YARSAV adlı kuruluşumuz,
zehir zemberek bir açıklama yayınlamış. Ne kadar “zehir zemberek” diye birkaç kez dikkatle okudum. Zehir zembereğin de ötesinde, kıran döken, aşağılayan bir açıklama...
Ne hükümet bırakmışlar, ne
Meclis, ne
sivil toplum örgütü, ne basın... Dümdüz gitmişler. Küfretseler daha iyiymiş.
Bir basın mensubu olarak bozulduğumu
itiraf edeyim.
İsmim
Oktay Ekşi olsaydı, uygun bir karşılık bulurdum.
Sustum. Yuttum söylenenleri...
Bu arada yeri gelmişken, Oktay Bey’e gecikmiş taaccüplerimi bildirmek istiyorum. Biz onu olgun, sakin, beyefendi, rind meşrep, kendisine kâmil bir görüntü veren ilginç
bıyık stiline sahip “duayen” bir gazeteci olarak bilir, sever, bağrımıza basardık.
Gene seviyoruz da, son zamanlarda bir haller oldu Oktay Bey’e.
Eskiden, polemik yaptıklarını “Menderes’in akıbeti”yle korkuturdu, şimdi direkt anasına sövüyor.
Bu derece dellendi yani...
En son,
Ergun Babahan’a küfrederken yakalanmıştı.

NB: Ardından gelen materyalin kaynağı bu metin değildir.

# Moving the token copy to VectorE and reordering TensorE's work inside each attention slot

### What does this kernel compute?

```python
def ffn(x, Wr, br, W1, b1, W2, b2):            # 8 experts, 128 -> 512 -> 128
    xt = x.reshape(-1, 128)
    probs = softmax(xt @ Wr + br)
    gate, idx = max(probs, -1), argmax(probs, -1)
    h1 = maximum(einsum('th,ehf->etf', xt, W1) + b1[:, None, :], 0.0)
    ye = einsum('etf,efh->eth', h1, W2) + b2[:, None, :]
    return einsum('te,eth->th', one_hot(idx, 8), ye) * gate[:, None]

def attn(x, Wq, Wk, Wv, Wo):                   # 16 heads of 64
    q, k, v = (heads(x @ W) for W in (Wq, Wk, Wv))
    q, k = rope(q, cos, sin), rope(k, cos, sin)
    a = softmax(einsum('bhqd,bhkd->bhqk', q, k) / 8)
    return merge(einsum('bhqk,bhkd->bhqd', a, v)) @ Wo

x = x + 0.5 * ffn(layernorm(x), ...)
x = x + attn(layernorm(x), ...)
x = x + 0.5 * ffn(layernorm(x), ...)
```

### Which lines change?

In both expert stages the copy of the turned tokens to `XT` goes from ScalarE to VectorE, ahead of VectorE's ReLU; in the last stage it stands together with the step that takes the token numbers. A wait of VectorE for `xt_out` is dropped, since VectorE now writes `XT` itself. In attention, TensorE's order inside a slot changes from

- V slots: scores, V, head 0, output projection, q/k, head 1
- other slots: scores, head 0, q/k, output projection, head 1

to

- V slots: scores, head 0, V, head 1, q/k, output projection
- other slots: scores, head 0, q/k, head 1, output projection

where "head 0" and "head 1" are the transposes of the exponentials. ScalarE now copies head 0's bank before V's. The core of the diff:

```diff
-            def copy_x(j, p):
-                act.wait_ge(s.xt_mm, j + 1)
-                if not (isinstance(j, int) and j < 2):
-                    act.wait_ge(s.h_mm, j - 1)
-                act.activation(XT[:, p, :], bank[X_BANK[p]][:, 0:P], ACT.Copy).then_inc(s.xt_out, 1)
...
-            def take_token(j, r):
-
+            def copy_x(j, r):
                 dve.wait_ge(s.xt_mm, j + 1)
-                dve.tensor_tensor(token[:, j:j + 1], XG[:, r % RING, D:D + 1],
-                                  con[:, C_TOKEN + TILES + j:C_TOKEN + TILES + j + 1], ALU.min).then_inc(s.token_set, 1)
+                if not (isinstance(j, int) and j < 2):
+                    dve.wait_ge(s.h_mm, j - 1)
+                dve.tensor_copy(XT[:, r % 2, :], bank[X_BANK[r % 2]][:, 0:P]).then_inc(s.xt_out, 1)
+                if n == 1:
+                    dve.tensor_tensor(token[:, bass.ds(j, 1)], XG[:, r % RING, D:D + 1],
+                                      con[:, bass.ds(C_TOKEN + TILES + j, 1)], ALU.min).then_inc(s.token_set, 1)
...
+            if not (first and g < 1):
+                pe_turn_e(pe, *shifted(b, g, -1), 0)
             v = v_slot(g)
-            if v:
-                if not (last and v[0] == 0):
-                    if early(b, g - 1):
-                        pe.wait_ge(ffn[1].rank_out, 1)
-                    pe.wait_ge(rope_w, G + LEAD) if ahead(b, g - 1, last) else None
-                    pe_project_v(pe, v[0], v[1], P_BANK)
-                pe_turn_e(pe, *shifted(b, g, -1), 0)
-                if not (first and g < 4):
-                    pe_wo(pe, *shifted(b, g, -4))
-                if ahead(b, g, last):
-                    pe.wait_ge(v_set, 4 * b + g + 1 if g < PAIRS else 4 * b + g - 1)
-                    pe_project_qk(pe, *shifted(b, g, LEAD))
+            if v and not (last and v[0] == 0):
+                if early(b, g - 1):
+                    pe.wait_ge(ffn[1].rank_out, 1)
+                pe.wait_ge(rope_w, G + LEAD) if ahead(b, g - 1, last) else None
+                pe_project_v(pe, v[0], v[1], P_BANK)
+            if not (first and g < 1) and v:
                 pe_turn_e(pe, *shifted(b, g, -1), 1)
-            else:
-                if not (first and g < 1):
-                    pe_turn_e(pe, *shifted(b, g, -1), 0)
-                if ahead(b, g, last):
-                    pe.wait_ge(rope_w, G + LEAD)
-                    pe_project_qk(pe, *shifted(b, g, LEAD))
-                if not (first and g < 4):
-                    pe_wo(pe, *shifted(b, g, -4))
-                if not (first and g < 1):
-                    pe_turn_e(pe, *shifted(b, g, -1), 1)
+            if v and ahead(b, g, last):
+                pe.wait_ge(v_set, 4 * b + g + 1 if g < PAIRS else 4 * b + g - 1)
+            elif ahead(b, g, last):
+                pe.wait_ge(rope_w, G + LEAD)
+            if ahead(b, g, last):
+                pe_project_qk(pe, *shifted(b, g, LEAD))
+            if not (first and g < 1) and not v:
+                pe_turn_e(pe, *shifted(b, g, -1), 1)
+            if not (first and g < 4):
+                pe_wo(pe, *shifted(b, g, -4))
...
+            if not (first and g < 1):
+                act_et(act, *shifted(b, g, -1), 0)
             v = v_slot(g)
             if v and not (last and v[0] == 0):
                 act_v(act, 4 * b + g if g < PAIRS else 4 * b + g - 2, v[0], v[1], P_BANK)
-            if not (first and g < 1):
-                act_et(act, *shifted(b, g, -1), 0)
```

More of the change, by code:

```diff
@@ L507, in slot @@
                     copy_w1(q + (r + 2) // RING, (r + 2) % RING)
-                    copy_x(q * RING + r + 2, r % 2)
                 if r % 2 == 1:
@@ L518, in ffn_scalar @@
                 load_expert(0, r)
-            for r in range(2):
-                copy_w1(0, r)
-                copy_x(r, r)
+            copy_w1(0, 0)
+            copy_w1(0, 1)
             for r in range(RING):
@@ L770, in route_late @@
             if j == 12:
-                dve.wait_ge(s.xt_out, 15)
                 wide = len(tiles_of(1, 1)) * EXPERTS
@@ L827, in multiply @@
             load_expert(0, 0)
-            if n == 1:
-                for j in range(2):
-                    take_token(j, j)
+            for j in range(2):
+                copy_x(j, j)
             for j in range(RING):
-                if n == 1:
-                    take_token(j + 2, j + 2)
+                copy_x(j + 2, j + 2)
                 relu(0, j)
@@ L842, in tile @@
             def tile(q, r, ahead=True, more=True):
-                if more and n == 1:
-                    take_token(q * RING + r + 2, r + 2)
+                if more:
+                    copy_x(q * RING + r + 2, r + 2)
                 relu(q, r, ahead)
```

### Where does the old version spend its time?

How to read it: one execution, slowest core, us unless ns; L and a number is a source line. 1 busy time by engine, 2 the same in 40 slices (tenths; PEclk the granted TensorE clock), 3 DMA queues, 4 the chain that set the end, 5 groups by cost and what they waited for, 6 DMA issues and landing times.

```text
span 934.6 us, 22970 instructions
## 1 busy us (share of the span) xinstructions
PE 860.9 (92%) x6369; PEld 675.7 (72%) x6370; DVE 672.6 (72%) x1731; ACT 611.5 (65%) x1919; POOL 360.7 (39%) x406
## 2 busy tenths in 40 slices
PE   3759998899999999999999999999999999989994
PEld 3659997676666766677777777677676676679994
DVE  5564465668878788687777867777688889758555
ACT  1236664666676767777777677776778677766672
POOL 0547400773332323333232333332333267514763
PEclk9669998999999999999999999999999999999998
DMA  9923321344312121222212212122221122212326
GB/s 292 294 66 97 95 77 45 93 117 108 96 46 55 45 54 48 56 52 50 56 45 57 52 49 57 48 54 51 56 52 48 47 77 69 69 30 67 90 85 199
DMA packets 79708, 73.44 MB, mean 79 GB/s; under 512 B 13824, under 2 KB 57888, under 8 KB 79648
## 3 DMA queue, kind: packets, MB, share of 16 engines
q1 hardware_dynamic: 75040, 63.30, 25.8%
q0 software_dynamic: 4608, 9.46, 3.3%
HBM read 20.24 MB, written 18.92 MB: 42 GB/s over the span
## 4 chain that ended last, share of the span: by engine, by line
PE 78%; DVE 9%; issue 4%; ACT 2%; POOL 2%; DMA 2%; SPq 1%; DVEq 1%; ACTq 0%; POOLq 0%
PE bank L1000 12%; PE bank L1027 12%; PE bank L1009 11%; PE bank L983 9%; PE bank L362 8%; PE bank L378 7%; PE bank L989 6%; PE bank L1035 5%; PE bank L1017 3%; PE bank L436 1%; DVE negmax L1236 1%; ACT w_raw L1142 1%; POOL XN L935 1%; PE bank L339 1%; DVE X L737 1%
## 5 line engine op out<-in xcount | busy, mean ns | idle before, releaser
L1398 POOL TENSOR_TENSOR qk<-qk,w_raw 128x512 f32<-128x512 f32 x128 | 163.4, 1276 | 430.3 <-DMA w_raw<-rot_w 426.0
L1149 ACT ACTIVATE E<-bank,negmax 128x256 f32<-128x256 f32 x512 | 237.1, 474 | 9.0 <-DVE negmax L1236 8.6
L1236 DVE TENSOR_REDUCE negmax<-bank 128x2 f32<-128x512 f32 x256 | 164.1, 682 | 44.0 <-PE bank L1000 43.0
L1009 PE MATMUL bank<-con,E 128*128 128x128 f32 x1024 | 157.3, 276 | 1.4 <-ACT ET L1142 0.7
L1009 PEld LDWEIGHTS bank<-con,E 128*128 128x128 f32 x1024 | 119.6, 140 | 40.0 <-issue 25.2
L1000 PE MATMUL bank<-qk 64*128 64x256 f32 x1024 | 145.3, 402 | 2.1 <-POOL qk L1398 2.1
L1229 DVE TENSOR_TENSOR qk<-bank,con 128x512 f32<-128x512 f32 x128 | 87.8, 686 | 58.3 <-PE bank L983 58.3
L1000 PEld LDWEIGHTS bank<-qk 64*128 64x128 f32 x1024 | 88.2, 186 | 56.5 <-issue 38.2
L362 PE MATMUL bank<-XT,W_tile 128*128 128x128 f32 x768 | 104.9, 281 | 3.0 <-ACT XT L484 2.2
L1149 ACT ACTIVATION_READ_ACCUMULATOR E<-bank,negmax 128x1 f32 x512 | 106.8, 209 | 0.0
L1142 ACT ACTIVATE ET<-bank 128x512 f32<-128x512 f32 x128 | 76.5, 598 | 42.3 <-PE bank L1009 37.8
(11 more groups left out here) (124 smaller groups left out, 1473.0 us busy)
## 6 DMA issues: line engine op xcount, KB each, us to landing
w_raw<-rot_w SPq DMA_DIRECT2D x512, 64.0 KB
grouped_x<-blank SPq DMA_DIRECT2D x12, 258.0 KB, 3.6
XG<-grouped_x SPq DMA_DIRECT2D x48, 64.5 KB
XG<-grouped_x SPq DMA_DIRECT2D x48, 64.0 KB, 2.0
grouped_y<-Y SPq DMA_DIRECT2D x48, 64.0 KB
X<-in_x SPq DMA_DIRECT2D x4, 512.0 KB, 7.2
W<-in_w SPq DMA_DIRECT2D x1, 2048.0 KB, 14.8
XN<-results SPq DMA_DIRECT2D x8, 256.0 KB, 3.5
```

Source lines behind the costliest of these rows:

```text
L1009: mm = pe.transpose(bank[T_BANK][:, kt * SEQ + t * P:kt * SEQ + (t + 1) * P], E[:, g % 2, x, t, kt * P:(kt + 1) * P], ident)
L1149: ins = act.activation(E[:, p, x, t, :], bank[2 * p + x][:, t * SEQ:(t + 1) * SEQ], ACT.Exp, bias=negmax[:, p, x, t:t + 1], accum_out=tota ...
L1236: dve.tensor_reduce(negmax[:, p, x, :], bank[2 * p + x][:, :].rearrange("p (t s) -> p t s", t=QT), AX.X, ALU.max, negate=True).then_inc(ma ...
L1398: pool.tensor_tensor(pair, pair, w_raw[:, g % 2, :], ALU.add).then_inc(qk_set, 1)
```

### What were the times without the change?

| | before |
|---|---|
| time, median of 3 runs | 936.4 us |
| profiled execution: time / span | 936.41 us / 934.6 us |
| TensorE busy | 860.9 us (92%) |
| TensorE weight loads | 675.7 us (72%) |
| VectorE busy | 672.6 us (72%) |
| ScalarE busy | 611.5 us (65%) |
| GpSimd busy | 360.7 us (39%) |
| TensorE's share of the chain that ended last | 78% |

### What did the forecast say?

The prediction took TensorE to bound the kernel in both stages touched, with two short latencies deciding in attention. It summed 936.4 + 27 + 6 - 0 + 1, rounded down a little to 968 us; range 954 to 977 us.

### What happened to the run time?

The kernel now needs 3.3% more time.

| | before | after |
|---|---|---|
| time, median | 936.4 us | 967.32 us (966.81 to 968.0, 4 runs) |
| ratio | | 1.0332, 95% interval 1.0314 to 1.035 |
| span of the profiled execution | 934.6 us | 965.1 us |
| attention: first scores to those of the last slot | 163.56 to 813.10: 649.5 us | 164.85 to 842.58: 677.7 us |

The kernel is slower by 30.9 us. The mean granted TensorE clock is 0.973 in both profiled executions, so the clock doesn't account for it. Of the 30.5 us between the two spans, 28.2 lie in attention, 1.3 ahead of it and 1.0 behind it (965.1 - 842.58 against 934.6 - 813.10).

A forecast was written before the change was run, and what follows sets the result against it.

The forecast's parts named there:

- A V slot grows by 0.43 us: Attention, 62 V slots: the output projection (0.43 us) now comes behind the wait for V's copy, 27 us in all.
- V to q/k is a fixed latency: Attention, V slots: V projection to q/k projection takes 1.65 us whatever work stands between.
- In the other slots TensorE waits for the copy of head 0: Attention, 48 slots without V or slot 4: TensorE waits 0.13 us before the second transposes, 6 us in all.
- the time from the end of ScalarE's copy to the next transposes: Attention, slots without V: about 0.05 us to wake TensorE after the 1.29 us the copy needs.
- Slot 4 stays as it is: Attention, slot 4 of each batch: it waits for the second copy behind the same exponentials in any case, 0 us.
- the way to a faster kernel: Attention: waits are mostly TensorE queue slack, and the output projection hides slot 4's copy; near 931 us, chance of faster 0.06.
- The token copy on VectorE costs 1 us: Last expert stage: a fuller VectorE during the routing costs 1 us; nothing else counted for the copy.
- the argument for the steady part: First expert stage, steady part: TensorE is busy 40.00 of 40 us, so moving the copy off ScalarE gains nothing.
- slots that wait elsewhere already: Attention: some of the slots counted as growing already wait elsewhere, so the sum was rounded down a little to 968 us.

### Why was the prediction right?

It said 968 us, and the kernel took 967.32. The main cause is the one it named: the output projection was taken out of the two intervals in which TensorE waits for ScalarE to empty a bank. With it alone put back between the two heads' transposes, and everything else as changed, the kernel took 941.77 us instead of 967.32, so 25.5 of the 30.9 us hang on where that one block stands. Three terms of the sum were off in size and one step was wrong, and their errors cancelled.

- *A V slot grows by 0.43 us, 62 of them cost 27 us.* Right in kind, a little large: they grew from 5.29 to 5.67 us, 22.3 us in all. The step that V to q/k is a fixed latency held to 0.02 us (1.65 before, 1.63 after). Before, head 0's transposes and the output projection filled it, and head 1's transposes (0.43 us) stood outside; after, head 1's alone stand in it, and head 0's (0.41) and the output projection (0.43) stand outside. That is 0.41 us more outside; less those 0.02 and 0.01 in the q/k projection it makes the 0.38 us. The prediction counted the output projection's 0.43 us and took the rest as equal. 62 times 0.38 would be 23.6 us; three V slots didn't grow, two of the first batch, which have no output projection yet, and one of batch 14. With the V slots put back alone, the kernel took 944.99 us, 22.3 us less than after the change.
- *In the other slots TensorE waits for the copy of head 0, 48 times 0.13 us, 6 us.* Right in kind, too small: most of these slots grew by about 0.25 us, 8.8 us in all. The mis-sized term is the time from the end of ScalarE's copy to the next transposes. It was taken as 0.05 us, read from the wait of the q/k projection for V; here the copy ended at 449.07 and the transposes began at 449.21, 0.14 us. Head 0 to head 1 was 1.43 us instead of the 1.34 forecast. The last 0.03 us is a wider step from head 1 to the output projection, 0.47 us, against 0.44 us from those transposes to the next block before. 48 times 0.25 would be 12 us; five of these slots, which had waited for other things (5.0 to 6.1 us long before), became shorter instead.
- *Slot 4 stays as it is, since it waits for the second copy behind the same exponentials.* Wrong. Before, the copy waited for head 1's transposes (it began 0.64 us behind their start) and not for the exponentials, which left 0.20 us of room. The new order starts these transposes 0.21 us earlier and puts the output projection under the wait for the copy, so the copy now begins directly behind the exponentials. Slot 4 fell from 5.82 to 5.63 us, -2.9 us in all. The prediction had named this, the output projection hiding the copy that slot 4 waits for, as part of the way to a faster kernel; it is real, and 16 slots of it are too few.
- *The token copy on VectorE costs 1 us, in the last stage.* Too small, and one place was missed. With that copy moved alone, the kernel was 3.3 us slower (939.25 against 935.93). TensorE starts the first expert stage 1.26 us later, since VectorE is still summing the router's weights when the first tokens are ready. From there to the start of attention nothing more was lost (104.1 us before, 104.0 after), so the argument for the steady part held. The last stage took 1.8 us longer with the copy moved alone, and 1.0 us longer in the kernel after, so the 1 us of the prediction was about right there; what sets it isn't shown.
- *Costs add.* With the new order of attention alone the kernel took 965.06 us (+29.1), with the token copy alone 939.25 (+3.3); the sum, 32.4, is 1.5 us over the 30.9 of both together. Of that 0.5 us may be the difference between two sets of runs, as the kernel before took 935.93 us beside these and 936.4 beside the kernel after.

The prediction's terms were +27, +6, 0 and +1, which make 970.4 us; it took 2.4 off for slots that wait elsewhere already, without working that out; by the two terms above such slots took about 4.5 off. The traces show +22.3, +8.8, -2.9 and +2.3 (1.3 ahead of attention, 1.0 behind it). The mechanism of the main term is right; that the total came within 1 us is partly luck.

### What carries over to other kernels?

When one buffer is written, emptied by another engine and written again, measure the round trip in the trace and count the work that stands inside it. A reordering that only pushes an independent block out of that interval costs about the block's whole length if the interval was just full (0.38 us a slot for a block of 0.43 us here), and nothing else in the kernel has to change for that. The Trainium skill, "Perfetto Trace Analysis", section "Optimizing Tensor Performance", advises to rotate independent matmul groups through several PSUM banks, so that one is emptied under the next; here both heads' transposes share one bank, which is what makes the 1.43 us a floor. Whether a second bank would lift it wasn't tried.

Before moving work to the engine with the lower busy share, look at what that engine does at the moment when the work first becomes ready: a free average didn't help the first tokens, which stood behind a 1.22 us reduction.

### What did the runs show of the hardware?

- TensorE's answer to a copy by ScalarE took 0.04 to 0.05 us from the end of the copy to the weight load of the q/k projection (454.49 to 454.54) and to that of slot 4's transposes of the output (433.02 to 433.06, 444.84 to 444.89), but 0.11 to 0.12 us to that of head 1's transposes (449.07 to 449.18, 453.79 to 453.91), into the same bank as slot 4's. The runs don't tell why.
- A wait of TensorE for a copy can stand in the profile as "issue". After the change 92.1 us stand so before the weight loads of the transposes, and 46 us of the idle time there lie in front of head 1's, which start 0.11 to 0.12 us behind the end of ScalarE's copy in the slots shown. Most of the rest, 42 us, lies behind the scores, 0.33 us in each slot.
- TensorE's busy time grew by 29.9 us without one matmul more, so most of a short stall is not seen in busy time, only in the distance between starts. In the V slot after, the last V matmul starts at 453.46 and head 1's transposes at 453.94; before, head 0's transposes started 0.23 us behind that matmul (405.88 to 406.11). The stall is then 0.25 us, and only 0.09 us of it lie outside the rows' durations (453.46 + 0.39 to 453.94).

Ben kabahati “saygıdeğer” Oktay Bey’de değil, bindiği gemide buluyorum. “Medyanın
amiral gemisi” adı verilen bu gemi, tuhaf bir yer olmaya başladı. Binenleri ya “çıldırtıyor”, ya da usulüne göre “delirtiyor...”
Nasıl bir yerse artık, entelektüeli de küfürbaz, liberali de küfürbaz, sosyalisti de küfürbaz, statükocusu da küfürbaz...
Hele, geminin “tavşan kardeş” kılığıyla dolaşan eski bir kaptanı var ki, tam sopalık... İktidarı döneminde yazdığı her yazı ilgi uyandırırdı, üzerinde konuşulurdu, tartışılırdı. Şimdilerde kimse sallamıyor. Beklediği ilgiyi göremeyince bunalıma girdi, “abuklama çıtası”nı iyice yükseltti... Eskiden hatırını kırmaz, bir şeyler karalar, kendisini önemli görmesini sağlardım. Kıllık olsun diye susuyorum. Bakalım nerede infilak edecek.
Neyse, YARSAV’dan söz ediyorduk...
Hâkim ve savcıları bünyesinde ba
rındıran bu “güzide” kuruluşumuzun açıklaması, dediğim gibi, zehir zemberekti...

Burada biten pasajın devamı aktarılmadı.